I'm building an application which uses two different SQL queries. I'm running EXPLAIN ANALYZE
on these two queries on the same Postgres table to understand their performance.
Query 1: Xmin query
explain analyze
select * from table where xmin::text::bigint >= xmin_max_value;
Output:
Seq Scan on users (cost=0.00..91302235.56 rows=666658645 width=141) (actual time=1686004.249..1686004.250 rows=0 loops=1)
Filter: (((xmin)::text)::bigint >= xmin_max_value)
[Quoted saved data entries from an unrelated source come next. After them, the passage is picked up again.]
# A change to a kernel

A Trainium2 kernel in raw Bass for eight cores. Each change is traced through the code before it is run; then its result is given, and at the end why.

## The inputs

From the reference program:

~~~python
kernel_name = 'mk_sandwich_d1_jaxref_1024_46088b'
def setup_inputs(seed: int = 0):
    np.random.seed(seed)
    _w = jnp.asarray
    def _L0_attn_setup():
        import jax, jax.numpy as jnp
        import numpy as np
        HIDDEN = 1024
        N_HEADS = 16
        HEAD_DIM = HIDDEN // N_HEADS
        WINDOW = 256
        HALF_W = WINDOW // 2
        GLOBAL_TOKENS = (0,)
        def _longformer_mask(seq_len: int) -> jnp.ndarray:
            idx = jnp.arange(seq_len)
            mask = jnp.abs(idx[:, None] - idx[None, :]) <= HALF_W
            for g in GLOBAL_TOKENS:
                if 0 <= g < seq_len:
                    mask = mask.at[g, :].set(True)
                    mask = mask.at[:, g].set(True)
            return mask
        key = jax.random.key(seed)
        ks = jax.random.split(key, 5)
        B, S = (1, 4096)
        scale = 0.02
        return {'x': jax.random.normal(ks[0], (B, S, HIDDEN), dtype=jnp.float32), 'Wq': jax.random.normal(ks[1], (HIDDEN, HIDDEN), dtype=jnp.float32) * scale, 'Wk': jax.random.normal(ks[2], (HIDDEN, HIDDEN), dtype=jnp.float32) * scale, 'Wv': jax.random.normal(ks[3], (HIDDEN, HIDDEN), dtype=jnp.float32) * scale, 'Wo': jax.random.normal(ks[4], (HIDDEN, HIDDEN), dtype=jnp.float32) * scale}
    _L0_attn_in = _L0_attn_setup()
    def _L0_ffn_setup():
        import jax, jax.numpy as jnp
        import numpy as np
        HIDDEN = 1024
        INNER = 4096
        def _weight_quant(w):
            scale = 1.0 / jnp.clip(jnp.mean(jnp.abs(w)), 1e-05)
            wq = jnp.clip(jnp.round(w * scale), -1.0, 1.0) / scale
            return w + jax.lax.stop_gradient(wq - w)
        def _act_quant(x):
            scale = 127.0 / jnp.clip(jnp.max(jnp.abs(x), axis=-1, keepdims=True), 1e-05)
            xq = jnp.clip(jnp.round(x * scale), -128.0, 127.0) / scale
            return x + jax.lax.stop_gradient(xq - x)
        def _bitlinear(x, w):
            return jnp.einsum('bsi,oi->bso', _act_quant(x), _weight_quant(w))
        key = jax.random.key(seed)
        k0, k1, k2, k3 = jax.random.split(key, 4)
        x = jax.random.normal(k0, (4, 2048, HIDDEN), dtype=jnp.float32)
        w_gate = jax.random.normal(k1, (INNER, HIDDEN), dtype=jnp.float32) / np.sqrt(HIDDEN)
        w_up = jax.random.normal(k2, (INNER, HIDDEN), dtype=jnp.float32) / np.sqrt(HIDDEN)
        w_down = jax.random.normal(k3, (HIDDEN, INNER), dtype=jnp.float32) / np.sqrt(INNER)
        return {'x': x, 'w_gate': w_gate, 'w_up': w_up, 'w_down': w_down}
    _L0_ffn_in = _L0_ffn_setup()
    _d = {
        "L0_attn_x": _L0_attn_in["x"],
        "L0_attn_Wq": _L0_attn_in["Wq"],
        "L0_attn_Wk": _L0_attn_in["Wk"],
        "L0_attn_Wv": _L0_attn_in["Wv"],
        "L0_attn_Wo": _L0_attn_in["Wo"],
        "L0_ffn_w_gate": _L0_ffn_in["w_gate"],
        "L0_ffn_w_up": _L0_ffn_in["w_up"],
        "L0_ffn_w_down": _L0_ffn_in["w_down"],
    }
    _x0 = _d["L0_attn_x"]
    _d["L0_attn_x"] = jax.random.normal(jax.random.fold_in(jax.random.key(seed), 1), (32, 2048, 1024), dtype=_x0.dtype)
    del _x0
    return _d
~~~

Rows Removed by Filter: 2000000000
Planning Time: 3.066 ms
Execution Time: 1686004.308 ms
Query 2: Unindexed field query
explain analyze
select * from "2b_users".users where age > max_age;
Result:
Gather (cost=1000.00..56720318.43 rows=1 width=141) (actual time=545081.498..545083.143 rows=0 loops=1)
Workers Planned: 2
Workers Launched: 2
-> Parallel Seq Scan on users (cost=0.00..56719318.33 rows=1 width=141) (actual time=545071.505..545071.505 rows=0 loops=3)
Filter: (age > 100)
Rows Removed by Filter: 666666667
Planning Time: 0.153 ms
Execution Time: 545083.178 ms`
I have set these queries up such that each query is expected to return no data. This is because the cursor value I've chosen in each case represents the max cursor value associated with that field.
I have a couple of questions about this behavior:
- How does the Postgres query planner determine whether to do a parallel sequential scan or not? I would have expected both of these queries to have the same plan, as they are both unindexed fields.
- I understand that
xmin
is a system column. Is there something about system-level columns that prevent the query planner from performing a parallel scan? Nothing in the documentation can explain why this should be a sequential scan : https://www.postgresql.org/docs/current/parallel-plans.html - Is there a way/setting to turn on parallel scans for the
xmin
query? Parallel scans are much faster, so ideally I'd like this query to also leverage parallel scans.